熬到高三,我从慢班跳到快班,告别了混合寢室,住进了男生宿舍楼。于我而言,寢室是陌生的,同学是陌生的。在很长一段时间里,我感觉压抑与紧张,毕竟我低人一等,我是身处快班的慢班生,如果不出意外,我是去垫底的。以致对当时高三的寢室生活,都没有留下多少记忆,因为我总是最快吃好饭,最早走进教室。睡觉也是,倒头就睡,醒来就走,逗留寢室的时间少之又少。幸亏那时我对面床铺也是从慢班上来的,他叫章国芳,否则我绝对是个不跟人说话的哑巴。
但我后来发现,快班的同学也不过如此。无非是在慢班的时候我稳居前三名,而到了快班,我的成绩却起起伏伏了,好的时候考过全班第一,差的时候也就是正式高考那一次了。现在想来,如果我一直在慢班稳扎稳打,高考成绩或许会更好,因为在慢班我没有压力,那里有我学习的自信。
那时候读书分大小星期,大星期放假一天半,可以回家,小星期放假半天,自由活动。这个放假制度对我而言意义不大,因为从高二年级开始,我已经摸索出一周回家两次的办法。之所以这么做,实在是被菜逼出来的。尽管食堂里有五分钱一碗的青菜、五分钱一碗的豆腐,但我的计算结果告诉我,我没有资格享受这种生活。我的父母每周给我的零花钱,从来没有超过一块钱,他们有钱的时候给我几角,没钱的时候一分也没有。我要是每周有一块钱的零花钱,日子一定可以过得赛神仙了。
于是,我把一周劈成两半,周三也回家一次。回家的目的是弄点菜来,好坏不论,能凑合就行,茭白、青菜、萝卜、毛豆、咸菜等等。什么也没有的时候,就只好挖点燥毛干菜充数。每到周三下午第三节课结束,我就背起书包开溜,从学校后门直插青龙畈,沿一条逼直的机耕路,目标岙子岭,翻过岙子岭,家就在眼前。在家里吃点冷饭,装点冷菜,盛点大米,又背起书包原路返回,在夜自修开始前准时抵达教室。所以那时候,每周三傍晚,必有一个肩挎书包的有志青年,在青龙畈踽踽独行。这条道路,我美其名曰“上学的路”,但现在已经走不通了。
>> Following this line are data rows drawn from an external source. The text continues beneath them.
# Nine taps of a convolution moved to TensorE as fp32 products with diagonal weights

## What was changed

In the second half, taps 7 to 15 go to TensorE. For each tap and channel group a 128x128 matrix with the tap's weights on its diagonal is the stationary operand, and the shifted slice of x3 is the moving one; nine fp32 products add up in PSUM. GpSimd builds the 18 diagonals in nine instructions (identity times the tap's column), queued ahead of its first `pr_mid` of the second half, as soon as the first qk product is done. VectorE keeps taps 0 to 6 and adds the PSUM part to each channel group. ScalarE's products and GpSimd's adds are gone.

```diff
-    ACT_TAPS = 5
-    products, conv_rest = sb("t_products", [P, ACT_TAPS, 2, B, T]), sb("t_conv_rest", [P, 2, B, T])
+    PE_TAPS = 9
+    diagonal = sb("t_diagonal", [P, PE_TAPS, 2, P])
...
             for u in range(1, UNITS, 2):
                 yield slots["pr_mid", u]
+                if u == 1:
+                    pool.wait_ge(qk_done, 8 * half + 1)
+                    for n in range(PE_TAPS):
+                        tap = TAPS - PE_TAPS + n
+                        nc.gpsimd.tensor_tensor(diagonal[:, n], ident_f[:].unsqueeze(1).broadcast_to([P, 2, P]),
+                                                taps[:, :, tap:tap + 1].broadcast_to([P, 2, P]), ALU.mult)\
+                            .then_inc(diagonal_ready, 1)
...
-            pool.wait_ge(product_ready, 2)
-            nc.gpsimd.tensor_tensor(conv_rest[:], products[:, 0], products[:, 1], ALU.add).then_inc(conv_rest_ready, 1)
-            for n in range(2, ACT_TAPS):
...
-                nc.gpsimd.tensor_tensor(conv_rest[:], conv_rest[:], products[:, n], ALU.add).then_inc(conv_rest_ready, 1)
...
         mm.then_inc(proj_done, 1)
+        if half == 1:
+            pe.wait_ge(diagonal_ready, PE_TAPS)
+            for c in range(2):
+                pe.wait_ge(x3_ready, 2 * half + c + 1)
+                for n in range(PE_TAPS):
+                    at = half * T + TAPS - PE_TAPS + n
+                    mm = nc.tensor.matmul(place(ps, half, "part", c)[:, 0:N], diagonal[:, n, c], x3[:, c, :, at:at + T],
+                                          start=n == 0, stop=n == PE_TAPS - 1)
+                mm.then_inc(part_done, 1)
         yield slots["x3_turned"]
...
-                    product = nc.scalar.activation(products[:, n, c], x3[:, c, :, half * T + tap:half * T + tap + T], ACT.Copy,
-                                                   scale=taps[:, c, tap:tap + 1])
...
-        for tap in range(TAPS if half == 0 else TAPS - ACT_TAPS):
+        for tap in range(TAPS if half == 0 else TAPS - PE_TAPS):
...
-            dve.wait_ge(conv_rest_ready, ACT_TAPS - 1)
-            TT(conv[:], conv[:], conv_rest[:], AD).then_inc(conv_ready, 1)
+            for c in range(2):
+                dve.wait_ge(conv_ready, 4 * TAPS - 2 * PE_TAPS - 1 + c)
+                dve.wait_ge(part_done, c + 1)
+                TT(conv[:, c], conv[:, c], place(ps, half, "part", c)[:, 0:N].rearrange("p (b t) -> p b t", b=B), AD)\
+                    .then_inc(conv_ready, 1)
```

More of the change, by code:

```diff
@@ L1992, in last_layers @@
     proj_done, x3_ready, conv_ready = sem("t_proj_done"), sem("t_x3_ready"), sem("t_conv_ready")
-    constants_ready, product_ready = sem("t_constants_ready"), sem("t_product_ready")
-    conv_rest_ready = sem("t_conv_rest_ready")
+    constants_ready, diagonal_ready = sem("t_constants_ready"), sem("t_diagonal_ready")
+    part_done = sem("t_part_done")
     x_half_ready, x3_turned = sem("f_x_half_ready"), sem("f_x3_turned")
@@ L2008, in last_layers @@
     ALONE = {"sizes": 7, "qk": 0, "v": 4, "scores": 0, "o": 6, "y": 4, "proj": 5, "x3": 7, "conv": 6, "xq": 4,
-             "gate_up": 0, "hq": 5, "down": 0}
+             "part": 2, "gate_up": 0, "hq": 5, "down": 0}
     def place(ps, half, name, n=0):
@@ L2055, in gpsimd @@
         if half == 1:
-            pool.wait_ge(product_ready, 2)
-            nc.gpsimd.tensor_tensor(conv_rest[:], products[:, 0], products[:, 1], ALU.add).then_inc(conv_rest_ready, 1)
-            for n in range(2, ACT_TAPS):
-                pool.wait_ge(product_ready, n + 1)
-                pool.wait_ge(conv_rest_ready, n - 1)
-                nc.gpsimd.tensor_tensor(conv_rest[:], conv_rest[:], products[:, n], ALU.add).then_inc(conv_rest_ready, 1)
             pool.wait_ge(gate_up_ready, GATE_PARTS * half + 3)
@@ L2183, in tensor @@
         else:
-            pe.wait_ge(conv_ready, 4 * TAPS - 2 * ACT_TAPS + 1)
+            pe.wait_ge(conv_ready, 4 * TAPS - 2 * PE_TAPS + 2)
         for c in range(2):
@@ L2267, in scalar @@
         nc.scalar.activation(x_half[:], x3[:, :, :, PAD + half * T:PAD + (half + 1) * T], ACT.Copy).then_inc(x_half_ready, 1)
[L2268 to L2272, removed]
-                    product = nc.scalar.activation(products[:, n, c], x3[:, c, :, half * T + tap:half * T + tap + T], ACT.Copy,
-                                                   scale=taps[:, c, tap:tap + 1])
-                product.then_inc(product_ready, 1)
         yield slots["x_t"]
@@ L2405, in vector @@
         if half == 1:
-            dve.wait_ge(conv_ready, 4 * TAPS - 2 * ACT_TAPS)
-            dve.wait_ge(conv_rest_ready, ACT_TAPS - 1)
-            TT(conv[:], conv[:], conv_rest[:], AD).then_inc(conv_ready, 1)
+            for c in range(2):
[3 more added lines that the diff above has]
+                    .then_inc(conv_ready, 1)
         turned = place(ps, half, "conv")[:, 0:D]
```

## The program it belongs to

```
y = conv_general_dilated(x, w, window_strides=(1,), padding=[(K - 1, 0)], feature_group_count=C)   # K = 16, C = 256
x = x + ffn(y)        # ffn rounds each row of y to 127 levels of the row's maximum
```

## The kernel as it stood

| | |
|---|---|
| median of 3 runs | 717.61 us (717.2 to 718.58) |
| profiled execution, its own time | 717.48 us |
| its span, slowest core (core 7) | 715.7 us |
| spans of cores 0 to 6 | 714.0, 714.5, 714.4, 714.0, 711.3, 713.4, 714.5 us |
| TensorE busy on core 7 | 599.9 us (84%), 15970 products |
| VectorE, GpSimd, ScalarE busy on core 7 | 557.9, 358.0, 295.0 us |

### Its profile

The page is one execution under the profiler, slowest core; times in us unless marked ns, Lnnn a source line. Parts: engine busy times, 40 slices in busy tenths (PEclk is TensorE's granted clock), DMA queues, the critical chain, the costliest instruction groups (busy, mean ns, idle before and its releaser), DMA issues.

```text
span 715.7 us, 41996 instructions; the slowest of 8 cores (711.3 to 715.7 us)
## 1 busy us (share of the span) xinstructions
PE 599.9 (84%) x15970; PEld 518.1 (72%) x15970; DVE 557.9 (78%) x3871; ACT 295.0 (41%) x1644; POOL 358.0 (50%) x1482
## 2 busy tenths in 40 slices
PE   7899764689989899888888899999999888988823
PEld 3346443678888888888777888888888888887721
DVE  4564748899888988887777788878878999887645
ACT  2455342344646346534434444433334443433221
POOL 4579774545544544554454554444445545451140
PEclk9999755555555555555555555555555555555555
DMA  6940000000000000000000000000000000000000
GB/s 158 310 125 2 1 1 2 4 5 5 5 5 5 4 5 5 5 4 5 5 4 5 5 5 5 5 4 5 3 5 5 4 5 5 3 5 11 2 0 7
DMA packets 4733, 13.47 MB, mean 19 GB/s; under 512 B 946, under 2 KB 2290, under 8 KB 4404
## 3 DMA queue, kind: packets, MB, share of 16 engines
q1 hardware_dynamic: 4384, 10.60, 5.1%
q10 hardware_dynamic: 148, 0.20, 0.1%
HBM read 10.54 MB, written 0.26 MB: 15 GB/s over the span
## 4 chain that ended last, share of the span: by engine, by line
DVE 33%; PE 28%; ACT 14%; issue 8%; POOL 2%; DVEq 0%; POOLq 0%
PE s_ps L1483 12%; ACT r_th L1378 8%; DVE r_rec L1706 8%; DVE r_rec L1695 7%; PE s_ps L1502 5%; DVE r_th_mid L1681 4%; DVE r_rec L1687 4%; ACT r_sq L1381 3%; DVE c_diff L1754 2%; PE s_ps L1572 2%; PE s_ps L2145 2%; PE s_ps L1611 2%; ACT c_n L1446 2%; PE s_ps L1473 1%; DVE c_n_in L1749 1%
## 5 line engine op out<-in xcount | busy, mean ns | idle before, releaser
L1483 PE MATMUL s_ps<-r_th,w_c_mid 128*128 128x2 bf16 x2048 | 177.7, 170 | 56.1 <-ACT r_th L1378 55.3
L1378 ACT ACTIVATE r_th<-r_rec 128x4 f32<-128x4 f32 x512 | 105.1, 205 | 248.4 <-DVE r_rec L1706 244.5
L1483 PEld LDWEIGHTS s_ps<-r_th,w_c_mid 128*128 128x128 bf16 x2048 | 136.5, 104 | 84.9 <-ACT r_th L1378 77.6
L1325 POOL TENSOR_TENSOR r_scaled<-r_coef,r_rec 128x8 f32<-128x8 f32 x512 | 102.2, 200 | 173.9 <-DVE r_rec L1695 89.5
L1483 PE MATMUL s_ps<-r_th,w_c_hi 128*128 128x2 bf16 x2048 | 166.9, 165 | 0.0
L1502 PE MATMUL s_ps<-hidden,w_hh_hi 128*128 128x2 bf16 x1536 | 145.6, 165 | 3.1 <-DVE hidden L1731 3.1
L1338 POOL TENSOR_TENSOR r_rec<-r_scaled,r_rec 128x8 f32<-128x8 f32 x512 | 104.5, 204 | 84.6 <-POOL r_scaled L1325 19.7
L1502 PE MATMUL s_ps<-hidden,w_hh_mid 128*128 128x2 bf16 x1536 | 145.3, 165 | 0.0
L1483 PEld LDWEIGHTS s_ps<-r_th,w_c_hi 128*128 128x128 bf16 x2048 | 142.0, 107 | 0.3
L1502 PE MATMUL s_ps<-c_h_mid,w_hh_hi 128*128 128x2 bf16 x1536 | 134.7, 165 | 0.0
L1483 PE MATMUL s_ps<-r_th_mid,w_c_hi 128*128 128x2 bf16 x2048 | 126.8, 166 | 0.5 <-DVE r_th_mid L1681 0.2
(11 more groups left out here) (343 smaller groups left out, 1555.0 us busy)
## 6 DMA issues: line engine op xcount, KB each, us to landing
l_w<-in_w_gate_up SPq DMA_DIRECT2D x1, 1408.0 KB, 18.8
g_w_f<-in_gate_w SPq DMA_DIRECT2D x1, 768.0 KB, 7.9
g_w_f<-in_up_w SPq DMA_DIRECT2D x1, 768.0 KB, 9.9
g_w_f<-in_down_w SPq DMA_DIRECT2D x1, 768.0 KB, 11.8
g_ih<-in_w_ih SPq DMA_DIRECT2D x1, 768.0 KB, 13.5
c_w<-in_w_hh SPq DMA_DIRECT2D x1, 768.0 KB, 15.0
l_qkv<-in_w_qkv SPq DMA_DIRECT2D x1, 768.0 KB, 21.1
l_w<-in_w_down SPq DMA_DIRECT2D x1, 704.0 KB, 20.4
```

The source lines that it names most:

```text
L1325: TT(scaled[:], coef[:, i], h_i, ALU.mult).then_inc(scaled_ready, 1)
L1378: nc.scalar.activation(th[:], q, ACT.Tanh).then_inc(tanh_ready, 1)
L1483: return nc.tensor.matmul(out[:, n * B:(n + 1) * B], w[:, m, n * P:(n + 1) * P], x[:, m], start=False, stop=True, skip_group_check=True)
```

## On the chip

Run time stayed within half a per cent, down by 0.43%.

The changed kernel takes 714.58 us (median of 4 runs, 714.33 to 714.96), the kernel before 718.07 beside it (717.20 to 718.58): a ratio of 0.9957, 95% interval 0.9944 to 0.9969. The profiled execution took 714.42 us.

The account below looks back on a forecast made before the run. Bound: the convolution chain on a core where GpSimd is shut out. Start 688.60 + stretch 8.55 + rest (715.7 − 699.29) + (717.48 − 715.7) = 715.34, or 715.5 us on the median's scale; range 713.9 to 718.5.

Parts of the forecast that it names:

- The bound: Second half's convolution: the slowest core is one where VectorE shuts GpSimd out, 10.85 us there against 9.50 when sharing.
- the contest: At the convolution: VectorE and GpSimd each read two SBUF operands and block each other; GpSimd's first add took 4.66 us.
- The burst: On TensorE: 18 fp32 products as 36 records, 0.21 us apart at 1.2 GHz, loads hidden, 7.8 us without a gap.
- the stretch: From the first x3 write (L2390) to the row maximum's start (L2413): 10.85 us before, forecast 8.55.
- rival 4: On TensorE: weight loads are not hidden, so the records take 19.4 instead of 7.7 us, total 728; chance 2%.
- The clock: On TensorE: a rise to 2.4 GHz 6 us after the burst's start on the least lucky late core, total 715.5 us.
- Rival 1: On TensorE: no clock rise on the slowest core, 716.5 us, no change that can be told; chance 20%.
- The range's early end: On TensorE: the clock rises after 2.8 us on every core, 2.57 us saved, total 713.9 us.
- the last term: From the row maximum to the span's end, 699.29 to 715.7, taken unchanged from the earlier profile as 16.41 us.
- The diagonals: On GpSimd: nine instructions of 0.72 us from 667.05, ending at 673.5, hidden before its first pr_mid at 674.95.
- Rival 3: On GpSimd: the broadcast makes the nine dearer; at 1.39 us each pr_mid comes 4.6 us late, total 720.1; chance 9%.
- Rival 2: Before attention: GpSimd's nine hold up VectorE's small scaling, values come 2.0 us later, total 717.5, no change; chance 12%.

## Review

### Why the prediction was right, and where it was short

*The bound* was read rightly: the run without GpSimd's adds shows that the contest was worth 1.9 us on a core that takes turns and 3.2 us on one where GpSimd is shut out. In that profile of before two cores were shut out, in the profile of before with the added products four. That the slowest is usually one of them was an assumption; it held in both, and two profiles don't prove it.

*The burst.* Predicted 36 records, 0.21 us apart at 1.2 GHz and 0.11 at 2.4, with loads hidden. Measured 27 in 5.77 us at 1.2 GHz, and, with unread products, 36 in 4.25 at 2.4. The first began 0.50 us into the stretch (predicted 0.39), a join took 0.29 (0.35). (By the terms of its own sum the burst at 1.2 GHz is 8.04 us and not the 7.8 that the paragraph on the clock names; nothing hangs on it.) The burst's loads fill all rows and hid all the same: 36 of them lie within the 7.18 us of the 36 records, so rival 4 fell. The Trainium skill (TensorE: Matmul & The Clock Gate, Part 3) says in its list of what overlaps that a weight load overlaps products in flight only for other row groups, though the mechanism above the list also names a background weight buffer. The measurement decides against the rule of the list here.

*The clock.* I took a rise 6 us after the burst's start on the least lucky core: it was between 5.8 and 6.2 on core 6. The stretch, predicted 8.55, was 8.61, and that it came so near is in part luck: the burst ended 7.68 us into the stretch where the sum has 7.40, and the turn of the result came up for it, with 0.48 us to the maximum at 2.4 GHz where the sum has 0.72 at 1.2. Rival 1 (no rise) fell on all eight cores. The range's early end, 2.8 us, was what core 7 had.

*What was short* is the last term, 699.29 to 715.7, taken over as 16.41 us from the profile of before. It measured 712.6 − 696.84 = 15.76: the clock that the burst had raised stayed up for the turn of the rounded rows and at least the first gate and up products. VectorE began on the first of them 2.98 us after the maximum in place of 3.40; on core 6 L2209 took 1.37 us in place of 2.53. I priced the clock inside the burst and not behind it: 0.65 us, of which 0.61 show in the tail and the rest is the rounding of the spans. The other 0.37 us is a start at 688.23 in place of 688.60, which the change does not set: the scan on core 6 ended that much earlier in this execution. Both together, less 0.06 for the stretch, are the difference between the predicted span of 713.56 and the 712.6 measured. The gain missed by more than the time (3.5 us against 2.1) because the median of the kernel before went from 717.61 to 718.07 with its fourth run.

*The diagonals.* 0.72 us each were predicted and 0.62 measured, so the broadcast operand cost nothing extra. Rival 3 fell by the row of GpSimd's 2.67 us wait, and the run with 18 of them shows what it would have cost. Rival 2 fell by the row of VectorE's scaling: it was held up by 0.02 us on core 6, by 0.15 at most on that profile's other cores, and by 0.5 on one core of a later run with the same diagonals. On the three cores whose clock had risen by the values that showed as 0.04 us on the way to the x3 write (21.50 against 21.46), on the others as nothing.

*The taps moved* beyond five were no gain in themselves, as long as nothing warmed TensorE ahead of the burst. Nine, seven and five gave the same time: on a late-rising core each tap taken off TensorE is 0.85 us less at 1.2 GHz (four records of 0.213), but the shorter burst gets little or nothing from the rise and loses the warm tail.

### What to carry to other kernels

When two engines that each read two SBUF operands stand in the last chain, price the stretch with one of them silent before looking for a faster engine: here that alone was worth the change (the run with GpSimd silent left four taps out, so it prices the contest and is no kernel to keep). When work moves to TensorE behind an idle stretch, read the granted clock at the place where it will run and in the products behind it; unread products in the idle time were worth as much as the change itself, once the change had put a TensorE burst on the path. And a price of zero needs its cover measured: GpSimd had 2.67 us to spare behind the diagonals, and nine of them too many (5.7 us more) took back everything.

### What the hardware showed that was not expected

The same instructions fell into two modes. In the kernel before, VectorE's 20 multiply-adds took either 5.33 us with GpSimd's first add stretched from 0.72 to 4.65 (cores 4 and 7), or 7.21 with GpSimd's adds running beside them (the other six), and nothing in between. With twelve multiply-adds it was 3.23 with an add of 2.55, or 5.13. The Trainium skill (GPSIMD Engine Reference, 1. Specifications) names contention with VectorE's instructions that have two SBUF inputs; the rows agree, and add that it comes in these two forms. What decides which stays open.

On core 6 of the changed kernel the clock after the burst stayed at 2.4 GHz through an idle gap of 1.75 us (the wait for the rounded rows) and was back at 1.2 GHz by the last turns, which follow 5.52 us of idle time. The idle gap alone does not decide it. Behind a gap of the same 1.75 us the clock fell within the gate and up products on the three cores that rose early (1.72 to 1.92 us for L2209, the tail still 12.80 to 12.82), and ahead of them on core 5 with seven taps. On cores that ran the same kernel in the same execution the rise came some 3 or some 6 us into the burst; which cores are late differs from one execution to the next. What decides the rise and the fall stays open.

经常回家,并没有影响我的学习,恰恰相反,我在行走中既呼吸了新鲜空气,又收获了知识的巩固。我坚信,有许多死记硬背的东西,就是在这条机耕路上完成的。因为我走路时,并没有让脑子闲着,我的收获比坐在闹哄哄的教室里要多。
也有失望的时候,譬如高二期末考试前夕的某一天,我打算最后回家一次,计划很周到:回家拿点菜,然后熬到期末结束。那天,我兴冲冲到家,却发现家里什么菜都没有。于是我生气了,我生气的第一反应是变脸,生气的第二反应是发难,向父母要钱。要多少钱?说出来一定要吓死他们,五块!其实只要有一块钱就够了,我之所以说要五块,是存心跟父母过不去,因为家里根本拿不出五块钱的。结果,我撂下“五块钱”三个字,空着肚皮,空着书包,原路返回了学校。然后饿着肚皮完成夜自修,饿着肚皮在寢室里睡下。熄灯铃响过后,我昏昏欲睡,突然听到寢室门外有人在说我的名字。我拔出耳朵听,竟是父母赶到学校来了,他们找到了我的班主任,向班主任告我的状,然后把钱交给了班主任。那天晚上,父母终于借来了两块钱。他们是专程来学校送两块钱的,而告状是附带撞上的。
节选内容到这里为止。